Foraging and Farming

Foraging and Farming
Title Foraging and Farming PDF eBook
Author David R. Harris
Publisher Routledge
Total Pages 766
Release 2014-10-30
Genre Social Science
ISBN 1317598296

Download Foraging and Farming Book in PDF, Epub and Kindle

This book is one of a series of more than 20 volumes resulting from the World Archaeological Congress, September 1986, attempting to bring together not only archaeologists and anthropologists from many parts of the world, as well as academics from contingent disciplines, but also non-academics from a wide range of cultural backgrounds. This volume develops a new approach to plant exploitation and early agriculture in a worldwide comparative context. It modifies the conceptual dichotomy between "hunter-gatherers" and "farmers", viewing human exploitation of plant resources as a global evolutionary process which incorporated the beginnings of cultivation and crop domestication. The studies throughout the book come from a worldwide range of geographical contexts, from the Andes to China and from Australia to the Upper Mid-West of North America. This work is of interest to anthropologists, archaeologists, botanists and geographers. Originally published 1989.

Ancient Agriculture

Ancient Agriculture
Title Ancient Agriculture PDF eBook
Author Michael Woods
Publisher Twenty-First Century Books
Total Pages 60
Release 2000-01-01
Genre Juvenile Nonfiction
ISBN 9780822529958

Download Ancient Agriculture Book in PDF, Epub and Kindle

Discusses agricultural technology in various cultures from the Stone Age to 476 A.D., including China, Egypt, Mesoamerica, and Greece.

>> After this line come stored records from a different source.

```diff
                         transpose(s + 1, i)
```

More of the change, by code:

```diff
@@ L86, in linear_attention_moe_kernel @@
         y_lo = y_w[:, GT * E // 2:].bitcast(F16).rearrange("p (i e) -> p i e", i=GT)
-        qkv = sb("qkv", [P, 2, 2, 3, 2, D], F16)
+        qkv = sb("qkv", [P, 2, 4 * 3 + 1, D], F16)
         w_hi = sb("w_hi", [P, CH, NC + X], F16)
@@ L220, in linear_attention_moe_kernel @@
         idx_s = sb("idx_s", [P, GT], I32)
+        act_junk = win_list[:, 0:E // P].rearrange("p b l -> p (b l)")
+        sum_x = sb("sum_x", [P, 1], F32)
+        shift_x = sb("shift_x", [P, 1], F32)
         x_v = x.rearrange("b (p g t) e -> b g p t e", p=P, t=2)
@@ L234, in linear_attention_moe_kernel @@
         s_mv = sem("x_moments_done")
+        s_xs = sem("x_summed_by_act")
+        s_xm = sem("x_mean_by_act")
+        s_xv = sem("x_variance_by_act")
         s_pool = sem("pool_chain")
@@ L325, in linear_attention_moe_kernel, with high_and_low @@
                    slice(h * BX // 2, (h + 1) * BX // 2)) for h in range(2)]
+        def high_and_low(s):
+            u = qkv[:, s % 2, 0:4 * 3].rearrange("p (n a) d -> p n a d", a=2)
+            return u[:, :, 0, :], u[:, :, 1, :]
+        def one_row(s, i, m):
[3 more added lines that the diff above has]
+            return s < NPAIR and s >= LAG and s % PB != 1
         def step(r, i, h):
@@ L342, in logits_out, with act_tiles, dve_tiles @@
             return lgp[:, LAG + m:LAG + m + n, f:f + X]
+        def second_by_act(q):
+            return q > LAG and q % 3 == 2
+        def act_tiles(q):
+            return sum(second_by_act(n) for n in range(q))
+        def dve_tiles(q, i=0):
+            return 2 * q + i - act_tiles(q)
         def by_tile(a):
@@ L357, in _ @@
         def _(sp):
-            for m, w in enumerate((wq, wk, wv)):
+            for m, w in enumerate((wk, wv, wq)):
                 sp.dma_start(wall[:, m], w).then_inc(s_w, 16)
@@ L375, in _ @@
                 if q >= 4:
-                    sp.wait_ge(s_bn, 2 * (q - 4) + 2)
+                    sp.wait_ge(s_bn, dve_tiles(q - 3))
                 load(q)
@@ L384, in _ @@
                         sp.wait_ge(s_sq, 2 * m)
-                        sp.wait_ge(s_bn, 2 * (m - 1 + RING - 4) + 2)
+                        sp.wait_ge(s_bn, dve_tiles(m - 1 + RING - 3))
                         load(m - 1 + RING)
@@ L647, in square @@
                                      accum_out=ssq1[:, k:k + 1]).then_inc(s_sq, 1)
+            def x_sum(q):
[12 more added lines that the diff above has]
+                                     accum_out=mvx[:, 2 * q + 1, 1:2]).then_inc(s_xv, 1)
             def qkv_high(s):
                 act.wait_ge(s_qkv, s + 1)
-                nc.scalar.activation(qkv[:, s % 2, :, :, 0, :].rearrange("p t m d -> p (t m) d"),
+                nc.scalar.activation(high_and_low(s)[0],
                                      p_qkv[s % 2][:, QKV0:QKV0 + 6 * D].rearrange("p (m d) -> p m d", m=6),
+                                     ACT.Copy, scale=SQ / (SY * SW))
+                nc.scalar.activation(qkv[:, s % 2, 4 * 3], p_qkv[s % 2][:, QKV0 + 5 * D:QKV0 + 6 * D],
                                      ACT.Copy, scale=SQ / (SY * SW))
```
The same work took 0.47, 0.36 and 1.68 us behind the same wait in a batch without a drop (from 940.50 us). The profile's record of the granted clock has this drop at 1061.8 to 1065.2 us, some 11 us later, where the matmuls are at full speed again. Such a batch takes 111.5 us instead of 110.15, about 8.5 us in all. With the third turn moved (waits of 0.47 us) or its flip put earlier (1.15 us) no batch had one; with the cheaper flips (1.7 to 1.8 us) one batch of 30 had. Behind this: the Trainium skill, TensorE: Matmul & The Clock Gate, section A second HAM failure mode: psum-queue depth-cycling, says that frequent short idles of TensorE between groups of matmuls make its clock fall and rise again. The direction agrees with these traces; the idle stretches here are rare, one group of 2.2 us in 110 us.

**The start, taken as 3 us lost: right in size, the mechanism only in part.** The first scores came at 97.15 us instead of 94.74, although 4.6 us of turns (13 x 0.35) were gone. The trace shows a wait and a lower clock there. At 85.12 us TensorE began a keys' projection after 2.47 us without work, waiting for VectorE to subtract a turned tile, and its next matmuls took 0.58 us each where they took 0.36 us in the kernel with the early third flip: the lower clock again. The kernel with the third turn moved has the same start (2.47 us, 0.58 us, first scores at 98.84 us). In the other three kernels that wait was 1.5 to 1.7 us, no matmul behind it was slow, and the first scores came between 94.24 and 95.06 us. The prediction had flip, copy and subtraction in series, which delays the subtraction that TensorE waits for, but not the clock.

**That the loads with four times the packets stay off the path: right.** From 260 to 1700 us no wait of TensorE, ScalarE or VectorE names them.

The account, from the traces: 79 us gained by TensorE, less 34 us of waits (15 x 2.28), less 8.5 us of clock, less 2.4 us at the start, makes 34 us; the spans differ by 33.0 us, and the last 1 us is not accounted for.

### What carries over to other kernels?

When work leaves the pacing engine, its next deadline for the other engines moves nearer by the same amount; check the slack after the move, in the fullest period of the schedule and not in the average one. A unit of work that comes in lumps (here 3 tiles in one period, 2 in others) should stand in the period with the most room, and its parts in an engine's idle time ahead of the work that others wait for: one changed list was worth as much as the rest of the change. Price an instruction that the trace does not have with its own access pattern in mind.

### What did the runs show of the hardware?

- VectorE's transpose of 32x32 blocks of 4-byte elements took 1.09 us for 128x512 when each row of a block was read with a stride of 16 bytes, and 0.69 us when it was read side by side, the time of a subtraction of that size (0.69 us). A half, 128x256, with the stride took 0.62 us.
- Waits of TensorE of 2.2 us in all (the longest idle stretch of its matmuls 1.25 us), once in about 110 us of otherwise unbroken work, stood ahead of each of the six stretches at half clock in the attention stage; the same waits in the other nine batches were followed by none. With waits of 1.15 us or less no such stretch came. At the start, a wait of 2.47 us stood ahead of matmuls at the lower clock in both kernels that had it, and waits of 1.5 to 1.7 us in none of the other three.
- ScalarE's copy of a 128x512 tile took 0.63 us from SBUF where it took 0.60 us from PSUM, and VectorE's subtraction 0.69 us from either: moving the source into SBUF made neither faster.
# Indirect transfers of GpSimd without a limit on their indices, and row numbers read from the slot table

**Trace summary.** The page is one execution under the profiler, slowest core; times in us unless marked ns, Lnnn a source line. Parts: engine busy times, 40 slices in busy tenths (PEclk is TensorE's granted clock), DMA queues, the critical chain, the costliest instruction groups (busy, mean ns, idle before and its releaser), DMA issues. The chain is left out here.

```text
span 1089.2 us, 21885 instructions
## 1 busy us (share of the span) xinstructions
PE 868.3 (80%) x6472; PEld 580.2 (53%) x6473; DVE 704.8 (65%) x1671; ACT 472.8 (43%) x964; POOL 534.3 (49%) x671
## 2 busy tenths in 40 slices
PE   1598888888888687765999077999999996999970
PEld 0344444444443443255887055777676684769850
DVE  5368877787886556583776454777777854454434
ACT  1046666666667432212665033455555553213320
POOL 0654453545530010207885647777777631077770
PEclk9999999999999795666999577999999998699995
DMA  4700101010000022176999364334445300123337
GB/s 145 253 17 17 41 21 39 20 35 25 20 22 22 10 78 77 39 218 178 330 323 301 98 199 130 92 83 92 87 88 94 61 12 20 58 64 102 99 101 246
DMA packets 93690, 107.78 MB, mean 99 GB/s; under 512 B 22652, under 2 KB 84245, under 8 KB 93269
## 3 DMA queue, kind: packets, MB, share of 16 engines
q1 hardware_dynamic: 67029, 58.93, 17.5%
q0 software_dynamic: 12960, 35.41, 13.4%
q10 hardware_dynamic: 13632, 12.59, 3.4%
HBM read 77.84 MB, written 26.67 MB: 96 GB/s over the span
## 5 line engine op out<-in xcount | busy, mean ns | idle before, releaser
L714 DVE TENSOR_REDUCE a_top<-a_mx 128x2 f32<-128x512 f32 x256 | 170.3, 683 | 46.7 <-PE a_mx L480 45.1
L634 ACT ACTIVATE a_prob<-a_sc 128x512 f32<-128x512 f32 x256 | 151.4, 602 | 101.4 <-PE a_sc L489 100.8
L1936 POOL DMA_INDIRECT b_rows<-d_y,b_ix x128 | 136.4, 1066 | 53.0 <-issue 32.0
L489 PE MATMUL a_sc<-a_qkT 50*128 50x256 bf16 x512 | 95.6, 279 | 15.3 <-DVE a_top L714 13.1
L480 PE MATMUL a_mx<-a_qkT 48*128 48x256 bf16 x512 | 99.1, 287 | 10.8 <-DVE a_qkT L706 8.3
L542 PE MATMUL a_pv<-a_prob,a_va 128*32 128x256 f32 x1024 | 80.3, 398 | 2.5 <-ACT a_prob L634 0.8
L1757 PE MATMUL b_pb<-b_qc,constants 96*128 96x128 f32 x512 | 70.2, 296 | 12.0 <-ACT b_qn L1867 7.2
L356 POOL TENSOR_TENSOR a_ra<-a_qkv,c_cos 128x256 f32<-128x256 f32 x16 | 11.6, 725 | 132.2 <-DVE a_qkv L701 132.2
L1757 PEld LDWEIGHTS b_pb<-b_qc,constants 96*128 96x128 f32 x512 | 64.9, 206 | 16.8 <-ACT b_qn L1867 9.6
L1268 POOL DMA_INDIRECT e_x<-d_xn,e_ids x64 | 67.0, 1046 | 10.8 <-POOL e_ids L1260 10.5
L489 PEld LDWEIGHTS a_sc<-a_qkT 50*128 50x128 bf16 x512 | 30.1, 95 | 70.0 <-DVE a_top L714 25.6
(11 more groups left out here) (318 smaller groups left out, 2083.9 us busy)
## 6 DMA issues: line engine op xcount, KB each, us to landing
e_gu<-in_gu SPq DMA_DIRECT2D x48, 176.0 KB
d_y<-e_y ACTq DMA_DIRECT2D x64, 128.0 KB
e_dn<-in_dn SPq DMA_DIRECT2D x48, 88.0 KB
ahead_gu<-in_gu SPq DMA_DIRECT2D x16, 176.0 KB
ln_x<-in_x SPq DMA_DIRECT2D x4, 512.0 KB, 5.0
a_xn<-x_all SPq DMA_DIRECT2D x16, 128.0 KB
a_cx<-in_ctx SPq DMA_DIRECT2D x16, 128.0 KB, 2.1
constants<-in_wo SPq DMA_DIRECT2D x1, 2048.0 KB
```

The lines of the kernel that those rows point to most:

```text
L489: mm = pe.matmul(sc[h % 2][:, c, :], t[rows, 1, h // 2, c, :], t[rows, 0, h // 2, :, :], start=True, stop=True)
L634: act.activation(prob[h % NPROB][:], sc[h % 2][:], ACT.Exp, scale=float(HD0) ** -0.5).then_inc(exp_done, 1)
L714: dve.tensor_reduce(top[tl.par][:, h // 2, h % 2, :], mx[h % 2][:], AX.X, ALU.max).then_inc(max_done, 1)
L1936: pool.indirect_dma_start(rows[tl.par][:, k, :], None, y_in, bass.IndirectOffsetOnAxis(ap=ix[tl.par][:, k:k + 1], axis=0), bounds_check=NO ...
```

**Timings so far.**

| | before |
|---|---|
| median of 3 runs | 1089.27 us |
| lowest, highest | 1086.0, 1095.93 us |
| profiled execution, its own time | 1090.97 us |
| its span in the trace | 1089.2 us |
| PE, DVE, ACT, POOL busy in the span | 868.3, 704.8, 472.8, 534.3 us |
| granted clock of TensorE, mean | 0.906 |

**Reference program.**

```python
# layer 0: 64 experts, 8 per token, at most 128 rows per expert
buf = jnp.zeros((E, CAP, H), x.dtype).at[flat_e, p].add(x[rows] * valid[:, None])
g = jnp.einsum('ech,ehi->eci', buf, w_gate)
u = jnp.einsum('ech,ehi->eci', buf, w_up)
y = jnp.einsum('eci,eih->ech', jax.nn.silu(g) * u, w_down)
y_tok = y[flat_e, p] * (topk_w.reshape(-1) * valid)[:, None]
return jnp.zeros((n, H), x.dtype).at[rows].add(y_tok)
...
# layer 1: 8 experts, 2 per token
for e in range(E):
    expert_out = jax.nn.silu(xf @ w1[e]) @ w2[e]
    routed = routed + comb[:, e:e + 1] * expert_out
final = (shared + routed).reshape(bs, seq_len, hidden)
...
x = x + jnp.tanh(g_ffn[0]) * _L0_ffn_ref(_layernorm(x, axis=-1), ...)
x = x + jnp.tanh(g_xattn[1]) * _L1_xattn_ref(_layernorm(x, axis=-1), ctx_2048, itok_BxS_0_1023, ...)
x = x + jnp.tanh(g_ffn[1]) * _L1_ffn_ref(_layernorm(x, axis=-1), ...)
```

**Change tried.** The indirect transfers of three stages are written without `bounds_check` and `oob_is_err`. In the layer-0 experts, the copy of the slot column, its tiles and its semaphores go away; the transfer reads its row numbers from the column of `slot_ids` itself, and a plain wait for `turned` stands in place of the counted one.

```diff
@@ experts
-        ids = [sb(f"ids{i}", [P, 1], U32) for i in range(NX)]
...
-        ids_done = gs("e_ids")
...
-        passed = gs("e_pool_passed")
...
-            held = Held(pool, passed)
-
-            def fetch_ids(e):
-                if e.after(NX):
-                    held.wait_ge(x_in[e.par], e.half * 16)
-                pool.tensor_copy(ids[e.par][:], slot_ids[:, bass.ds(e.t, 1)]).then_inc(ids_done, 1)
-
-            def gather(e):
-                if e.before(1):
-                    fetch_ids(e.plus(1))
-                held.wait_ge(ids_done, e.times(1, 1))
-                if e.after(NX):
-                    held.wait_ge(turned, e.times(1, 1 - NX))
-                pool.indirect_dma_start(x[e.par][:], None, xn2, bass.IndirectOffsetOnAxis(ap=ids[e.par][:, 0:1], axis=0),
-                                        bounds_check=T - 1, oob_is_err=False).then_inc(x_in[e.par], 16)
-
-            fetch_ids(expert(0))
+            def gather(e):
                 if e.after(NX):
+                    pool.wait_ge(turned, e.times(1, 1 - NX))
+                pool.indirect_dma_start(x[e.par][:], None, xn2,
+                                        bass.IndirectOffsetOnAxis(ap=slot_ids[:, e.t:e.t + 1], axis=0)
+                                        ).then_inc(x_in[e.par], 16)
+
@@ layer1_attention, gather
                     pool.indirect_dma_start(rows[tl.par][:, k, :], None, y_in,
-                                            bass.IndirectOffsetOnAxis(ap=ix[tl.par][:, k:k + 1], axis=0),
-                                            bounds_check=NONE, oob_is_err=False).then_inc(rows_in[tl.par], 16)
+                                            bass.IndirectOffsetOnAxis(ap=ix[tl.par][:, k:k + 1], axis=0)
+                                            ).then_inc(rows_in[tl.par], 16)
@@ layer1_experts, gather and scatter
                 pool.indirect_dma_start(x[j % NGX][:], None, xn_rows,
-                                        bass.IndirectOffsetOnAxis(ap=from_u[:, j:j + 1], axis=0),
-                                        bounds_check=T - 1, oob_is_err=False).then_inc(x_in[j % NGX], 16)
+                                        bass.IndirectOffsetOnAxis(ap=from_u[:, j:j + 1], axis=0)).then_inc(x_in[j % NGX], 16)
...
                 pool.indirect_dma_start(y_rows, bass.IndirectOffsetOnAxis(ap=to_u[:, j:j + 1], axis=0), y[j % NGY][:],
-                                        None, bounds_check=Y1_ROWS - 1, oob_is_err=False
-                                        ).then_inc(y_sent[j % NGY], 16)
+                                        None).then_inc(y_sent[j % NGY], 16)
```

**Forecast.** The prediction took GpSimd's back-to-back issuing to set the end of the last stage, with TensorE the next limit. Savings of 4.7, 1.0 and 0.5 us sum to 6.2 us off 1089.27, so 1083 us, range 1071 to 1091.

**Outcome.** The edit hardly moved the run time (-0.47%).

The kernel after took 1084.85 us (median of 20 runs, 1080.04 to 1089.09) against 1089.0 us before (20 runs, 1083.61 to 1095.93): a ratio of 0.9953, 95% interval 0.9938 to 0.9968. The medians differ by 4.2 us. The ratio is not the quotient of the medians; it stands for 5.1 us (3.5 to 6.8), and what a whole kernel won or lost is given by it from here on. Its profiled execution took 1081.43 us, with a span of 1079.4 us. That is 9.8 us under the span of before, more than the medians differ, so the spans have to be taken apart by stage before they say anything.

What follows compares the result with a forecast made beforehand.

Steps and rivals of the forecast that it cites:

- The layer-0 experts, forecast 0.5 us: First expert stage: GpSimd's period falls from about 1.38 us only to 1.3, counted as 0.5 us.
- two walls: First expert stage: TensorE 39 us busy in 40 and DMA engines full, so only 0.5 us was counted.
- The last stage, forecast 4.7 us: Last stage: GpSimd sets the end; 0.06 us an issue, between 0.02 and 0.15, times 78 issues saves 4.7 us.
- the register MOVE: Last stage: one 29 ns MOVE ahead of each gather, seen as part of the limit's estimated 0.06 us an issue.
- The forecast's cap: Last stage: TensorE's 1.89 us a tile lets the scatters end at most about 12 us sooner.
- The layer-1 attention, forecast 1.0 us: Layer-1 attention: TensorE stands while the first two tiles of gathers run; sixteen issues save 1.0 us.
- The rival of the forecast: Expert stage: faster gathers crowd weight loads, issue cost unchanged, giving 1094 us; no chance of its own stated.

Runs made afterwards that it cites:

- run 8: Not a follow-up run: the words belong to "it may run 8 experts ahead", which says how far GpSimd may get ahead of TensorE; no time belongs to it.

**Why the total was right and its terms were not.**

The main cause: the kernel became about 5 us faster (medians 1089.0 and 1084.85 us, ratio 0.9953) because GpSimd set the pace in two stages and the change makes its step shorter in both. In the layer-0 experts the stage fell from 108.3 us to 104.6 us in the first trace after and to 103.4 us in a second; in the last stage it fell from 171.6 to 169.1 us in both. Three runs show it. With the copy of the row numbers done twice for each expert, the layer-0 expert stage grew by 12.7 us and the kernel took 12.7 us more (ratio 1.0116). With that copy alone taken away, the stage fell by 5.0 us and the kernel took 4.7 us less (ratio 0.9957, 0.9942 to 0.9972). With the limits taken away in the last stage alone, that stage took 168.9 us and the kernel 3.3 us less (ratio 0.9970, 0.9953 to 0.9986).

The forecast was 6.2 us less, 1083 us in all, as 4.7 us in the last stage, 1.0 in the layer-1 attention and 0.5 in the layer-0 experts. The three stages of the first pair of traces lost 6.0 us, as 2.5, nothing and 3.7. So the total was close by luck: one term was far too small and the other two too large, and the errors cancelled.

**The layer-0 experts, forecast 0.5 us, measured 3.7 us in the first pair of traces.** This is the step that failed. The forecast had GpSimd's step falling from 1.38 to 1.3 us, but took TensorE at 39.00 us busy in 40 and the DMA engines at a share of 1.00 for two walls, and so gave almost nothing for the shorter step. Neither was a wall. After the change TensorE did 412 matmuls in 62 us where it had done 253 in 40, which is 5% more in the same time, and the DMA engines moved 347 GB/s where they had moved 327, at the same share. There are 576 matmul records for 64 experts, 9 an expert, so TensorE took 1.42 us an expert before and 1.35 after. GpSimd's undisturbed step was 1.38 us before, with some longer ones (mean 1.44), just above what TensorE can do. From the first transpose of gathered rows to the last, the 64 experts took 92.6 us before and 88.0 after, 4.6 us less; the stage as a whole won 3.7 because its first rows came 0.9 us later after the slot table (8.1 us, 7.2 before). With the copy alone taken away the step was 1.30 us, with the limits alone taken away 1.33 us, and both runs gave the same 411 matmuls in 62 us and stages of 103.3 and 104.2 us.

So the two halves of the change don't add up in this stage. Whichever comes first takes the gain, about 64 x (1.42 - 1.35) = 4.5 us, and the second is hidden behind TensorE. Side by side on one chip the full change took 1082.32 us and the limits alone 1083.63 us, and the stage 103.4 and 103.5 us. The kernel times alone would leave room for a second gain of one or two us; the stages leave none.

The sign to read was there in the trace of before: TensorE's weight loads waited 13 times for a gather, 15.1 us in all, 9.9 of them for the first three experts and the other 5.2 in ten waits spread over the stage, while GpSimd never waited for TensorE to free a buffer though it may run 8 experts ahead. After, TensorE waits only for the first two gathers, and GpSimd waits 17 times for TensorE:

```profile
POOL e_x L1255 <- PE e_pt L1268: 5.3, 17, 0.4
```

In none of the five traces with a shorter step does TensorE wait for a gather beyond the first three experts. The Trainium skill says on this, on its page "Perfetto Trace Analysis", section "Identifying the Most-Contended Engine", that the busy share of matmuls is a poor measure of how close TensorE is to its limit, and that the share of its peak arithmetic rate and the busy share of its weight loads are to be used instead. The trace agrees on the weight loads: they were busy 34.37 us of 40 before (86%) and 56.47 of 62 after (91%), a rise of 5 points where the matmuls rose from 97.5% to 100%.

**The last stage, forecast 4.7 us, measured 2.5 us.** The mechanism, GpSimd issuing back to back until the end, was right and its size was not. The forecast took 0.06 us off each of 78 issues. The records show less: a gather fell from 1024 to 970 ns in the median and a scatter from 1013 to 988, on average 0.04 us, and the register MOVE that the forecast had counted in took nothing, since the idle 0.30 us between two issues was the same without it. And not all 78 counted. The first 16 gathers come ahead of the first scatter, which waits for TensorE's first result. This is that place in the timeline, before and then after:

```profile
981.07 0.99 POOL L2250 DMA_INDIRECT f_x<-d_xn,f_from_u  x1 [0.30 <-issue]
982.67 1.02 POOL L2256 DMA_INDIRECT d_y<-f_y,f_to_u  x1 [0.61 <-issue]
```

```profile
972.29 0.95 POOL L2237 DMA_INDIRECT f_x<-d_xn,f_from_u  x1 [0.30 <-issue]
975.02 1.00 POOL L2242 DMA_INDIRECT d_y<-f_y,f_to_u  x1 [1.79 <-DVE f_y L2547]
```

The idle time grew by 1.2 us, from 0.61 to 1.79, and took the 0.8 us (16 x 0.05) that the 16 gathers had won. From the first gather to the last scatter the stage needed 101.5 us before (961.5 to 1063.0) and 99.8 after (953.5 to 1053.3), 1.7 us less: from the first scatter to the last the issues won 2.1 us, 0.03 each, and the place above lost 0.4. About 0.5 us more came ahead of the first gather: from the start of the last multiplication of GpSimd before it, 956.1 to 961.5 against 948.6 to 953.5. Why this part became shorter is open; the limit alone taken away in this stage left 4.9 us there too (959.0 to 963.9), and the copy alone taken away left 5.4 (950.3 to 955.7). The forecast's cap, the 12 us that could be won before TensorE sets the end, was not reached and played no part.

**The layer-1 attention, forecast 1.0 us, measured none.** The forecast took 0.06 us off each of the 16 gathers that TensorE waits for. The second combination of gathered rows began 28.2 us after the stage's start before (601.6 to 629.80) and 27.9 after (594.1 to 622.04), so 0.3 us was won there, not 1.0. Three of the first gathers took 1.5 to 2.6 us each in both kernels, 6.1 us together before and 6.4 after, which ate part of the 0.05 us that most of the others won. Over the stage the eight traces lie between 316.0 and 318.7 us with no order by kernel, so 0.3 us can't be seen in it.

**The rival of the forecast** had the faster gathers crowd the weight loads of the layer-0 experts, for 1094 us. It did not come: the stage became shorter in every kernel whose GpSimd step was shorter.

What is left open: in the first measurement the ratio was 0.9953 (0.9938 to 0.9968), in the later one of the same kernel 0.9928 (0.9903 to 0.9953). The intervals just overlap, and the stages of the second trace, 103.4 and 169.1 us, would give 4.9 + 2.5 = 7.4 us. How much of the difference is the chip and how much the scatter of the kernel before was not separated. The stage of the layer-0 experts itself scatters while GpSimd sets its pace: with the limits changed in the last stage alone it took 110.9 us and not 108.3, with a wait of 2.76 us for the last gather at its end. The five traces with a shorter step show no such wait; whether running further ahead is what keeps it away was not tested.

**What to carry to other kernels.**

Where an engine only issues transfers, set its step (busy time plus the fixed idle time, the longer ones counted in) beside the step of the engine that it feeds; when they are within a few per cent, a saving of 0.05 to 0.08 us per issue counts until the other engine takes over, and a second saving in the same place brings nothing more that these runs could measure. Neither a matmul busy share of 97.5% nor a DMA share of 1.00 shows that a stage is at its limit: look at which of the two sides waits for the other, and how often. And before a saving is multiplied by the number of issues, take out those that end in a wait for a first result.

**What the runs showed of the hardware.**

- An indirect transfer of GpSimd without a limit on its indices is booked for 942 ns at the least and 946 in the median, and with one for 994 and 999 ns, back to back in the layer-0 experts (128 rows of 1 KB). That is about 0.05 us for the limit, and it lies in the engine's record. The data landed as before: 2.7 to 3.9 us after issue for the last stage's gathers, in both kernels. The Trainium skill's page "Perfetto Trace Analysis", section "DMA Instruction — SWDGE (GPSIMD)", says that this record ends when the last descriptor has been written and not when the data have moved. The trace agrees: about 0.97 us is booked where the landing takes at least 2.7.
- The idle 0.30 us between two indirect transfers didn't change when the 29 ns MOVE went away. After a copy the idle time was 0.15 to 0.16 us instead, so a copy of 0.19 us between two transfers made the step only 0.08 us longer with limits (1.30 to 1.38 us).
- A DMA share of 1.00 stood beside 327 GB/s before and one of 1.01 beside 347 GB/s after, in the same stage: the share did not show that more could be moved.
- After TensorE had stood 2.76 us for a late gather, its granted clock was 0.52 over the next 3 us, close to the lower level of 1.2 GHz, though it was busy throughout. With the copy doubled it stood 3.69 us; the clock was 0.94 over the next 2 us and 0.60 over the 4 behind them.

From Foraging to Farming in the Andes

From Foraging to Farming in the Andes
Title From Foraging to Farming in the Andes PDF eBook
Author Tom D. Dillehay
Publisher Cambridge University Press
Total Pages 385
Release 2011-02-14
Genre Social Science
ISBN 1139495631

Download From Foraging to Farming in the Andes Book in PDF, Epub and Kindle

Archeologists have always considered the beginnings of Andean civilization from c.13,000 to 6,000 years ago to be important in terms of the appearance of domesticated plants and animals, social differentiation, and a sedentary lifestyle, but there is more to this period than just these developments. During this period, the spread of crop production and other technologies, kinship-based labor projects, mound-building, and population aggregation formed ever-changing conditions across the Andes. From Foraging to Farming in the Andes proposes a new and more complex model for understanding the transition from hunting and gathering to cultivation. It argues that such developments evolved regionally, were fluid and uneven, and were subject to reversal. This book develops these arguments from a large body of archaeological evidence, collected over 30 years in two valleys in northern Peru, and then places the valleys in the context of recent scholarship studying similar developments around the world.

From Foragers to Farmers

From Foragers to Farmers
Title From Foragers to Farmers PDF eBook
Author Ehud Weiss
Publisher Oxbow Books
Total Pages 534
Release 2009-08-01
Genre Social Science
ISBN 1782973311

Download From Foragers to Farmers Book in PDF, Epub and Kindle

This volume celebrates the career of archaebotanist Professor Gordon C. Hillman. Twenty-eight papers cover a wide range of topics reflecting the great influence that Hillman has had in the field of archaeobotany. Many of his favourite research topics are covered, the body of the text being split into four sections: Personal reflections on Professor Hillman's career; archaeobotanical theory and method; ethnoarchaeological and cultural studies; and ancient plant use from sites and regions around the world. The collection demonstrates, as Gordon Hillman believes, that the study of archaebotany is not only valuable, but vital for any study of humanity.